It was too confusing. I’d heard of people saying they were from somewhere else, but I thought it was probably self-inflating. Of course, I considered myself open-minded, so that people could be from somewhere else, but if they were, I wasn’t sure why I should care or that it had anything to do with me. It was too disorienting to think about, so I never did. But here I was, maybe one of “those people” at the moment of learning she’s different. Well, I always did feel different….
It’s been eleven years this month since the Pleiades burst onto my consciousness, and I’m ready to face now what it might possibly mean. If no one else had said anything or written the books I’d previously secretly ridiculed, I wouldn’t be writing this now, despite my professed intention to always tell the full truth. No, some stuff I reserve the right to withhold, and this has been a partial “withhold” bugging me for eleven years. Now I’m ready to tell it.
Besides, there are theories, to which I subscribe, that we are all of “alien” DNA. And there are theories that, as souls, we are all from many other places. According to these, my story is not unusual at all, but mundane, and it’s only a matter of each of us eventually realizing the truth. Like remembering our dreams.

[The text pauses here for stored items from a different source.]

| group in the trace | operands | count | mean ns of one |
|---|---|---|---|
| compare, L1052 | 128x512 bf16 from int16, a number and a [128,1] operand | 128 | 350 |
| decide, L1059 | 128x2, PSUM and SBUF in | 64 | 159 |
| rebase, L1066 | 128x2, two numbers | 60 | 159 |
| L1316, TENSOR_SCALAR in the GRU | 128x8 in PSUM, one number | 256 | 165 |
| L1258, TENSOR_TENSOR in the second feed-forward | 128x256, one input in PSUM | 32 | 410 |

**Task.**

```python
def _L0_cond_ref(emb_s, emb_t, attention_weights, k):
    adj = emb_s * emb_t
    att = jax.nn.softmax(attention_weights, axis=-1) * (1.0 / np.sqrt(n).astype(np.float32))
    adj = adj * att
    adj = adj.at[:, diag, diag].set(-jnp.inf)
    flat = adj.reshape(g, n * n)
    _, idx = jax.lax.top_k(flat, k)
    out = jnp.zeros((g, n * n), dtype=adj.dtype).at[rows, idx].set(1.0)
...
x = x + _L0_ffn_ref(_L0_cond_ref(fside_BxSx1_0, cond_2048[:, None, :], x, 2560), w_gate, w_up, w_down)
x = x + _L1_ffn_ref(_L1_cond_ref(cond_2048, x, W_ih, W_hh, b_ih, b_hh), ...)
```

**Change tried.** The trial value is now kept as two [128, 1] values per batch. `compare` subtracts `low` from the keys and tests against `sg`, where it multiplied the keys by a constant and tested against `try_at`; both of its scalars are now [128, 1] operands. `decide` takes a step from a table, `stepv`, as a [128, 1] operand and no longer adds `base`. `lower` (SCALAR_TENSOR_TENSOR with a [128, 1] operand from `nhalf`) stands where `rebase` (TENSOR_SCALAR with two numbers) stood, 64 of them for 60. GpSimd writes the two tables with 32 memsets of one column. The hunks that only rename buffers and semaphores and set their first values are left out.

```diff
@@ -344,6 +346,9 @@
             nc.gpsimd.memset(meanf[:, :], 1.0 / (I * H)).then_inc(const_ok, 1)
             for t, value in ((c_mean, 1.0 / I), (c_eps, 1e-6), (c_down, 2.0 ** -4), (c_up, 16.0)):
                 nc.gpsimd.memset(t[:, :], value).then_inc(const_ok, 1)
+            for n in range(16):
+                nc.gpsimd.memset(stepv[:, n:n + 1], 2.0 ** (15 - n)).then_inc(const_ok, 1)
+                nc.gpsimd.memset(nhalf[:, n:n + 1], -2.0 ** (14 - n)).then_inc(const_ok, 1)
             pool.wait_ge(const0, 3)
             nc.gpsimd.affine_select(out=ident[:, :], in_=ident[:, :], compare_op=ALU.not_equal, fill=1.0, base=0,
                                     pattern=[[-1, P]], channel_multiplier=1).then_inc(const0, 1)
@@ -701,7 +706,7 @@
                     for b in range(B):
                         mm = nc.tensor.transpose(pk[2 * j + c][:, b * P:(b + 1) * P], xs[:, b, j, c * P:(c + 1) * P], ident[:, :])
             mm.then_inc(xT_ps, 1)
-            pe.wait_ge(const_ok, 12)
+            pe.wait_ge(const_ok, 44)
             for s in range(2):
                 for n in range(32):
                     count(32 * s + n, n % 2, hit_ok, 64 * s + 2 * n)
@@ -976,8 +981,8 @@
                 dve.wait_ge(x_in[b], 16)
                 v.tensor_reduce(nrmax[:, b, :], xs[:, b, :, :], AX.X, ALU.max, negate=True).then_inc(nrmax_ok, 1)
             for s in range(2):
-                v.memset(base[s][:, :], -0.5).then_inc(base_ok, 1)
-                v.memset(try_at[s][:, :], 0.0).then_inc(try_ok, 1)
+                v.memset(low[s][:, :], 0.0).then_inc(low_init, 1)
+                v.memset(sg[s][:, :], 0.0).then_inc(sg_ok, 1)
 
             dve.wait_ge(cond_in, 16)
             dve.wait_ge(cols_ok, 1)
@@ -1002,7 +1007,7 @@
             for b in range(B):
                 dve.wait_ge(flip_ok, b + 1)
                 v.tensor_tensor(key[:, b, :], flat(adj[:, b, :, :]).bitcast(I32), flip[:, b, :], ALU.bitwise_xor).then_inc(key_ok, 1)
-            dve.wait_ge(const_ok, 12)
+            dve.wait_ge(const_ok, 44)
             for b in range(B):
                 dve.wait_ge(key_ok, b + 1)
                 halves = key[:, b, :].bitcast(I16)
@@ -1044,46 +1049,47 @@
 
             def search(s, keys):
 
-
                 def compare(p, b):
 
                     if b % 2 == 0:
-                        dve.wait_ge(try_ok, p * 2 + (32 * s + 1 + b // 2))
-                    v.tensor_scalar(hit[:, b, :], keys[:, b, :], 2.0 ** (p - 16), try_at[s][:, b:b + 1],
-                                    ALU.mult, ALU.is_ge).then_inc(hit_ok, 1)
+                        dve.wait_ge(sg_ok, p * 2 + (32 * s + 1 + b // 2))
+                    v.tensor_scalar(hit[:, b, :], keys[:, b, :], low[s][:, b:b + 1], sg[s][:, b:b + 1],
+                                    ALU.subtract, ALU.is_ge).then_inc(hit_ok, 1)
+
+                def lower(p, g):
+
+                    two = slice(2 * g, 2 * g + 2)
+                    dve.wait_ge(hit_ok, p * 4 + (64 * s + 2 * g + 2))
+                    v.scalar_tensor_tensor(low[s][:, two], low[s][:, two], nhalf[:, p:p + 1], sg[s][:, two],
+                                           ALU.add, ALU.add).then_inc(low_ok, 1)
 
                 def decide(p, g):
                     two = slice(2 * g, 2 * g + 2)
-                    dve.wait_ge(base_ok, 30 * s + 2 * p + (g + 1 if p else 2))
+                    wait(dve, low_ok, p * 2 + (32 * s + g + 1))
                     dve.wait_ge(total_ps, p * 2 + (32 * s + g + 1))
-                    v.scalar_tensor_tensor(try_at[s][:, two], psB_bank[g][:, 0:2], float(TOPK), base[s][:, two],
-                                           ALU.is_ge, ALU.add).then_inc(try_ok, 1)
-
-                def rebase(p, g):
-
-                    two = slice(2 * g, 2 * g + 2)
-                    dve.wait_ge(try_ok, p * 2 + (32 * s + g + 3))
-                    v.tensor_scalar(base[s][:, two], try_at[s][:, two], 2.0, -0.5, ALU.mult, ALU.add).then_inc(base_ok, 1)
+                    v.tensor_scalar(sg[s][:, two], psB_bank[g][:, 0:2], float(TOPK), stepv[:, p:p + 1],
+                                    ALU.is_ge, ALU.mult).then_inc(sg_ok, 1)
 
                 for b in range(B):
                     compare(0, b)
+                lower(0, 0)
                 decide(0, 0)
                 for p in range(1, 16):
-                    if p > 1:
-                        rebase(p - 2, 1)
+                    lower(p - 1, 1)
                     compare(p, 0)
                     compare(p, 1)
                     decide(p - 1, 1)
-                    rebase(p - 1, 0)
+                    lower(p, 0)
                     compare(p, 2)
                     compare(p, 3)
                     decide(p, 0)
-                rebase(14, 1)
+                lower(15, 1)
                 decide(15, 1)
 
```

Here in Silver City, Greg Renfro and friends, including me, have been singing The Star Song, by Missourian Bob Dyer, for years:
I think you must have come from a star
I think you must have come from a star
I can see it in your eyes, I feel it when you smile
I think you must have come from a star
…I think we must have all come from the stars.
I’ve always believed it was possible – but I thought it was just a theory, for someone else; I never wanted it to be a personal fact for me, which would be too attention-getting; when I was young, my eyes used to tear and overflow spontaneously when more than a few people looked at me at once.
It seems time to come out of my denial. Maybe if I share this along with all my doubts, others will relate to the human dilemma, and we’ll learn that we’re not all alone here. And we’ll have a larger world to discover.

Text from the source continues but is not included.